Save Kenya from doping shame, Mr Ababu Namwamba

Sports CS Ababu Namwamba at Parliament Buildings, Nairobi, October 21, 2022. [Elvis Ogina, Standard]

Kenya's reputation as a global athletics powerhouse risks being sacrificed on the altar of doping.

Over the last few years, doping has increasingly dented the country's reputation and eroded the stature of our world beaters in athletics.

This year alone, about 30 Kenyan athletes have been suspended or banned after random doping tests turned positive.

Doping is a proscribed practice that enables athletes to enhance their endurance and performances by using banned performance enhancing drugs like erythropoietin (EPO).

Ordinarily, EPO is used to treat anaemia, a shortage of red blood cells in the body, but some athletes and their agents have found other uses for it. At some point, the World Anti-Doping Agency (WADA) placed Kenya on the doping watch list. However, Kenya was taken off the list of ignominy in 2017 after the country established the Anti-Doping Agency of Kenya (ADAK) and addressed some of the doping concerns at the time.

The doping headache cuts across the board, but must be contained through tough laws. In 2020, for instance, the United States of America crafted the Rodchenkov Act, named after Russian whistle-blower Grigory Rodchenkov, to make it illegal to knowingly influence a sports competition by use of a prohibited substances. The law targeted not just athletes, but all conspirators in line with the dictates of WADA laws.

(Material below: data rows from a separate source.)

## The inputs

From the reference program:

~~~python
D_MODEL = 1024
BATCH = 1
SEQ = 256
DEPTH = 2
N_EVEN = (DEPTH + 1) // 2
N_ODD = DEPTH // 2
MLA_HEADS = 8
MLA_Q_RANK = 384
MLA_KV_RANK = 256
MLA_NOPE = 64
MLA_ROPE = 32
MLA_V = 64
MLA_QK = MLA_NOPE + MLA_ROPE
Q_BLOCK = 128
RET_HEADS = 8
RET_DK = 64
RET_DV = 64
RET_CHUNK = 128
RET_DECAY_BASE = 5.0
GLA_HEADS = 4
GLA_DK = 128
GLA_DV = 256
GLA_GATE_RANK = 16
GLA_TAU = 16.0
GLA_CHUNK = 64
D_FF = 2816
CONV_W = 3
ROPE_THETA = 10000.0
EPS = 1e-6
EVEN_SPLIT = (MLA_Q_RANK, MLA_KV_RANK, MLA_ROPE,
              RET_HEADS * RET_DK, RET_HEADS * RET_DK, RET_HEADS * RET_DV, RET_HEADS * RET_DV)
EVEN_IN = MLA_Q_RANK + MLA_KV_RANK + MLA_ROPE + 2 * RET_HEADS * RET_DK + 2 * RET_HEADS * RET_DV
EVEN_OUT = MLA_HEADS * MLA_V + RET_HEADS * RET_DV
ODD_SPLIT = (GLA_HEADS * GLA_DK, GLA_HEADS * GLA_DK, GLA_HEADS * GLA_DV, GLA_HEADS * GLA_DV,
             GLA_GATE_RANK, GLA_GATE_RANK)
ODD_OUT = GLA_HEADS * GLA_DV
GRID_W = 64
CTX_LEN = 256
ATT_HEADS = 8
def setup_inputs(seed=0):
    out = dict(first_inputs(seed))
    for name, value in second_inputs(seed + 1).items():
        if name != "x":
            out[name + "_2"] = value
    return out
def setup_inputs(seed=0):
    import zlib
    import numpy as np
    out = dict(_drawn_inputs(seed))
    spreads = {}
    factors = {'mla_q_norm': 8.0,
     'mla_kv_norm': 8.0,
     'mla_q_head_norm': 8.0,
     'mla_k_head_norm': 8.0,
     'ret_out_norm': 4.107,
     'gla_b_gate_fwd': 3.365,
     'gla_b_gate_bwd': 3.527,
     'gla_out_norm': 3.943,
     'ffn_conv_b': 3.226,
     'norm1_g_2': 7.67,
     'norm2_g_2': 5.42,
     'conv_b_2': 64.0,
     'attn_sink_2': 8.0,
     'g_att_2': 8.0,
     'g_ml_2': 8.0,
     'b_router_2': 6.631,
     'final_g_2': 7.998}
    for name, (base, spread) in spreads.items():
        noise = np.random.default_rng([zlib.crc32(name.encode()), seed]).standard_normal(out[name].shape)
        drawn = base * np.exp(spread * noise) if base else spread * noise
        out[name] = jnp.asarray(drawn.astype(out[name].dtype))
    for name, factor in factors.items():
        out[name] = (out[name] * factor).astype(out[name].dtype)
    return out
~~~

These are the types of laws that ADAK should endeavour to have incorporated in our laws and rigidly enforce them to beat the growing menace of doping. Yet to succeed, ADAK must be empowered both financially and materially, away from political interference that is so common in our sporting activities.

The new Sports Cabinet Secretary Ababu Namwamba has his work cut out for him. In fact, having served in the same ministry before, he is no stranger to the intrigues in that docket. He should go for the culprits bare-knuckled for him to restore the country's sporting fame.

Mr Namwamba knows what ails the ministry and must find a cure for this malady and unflinchingly apply it.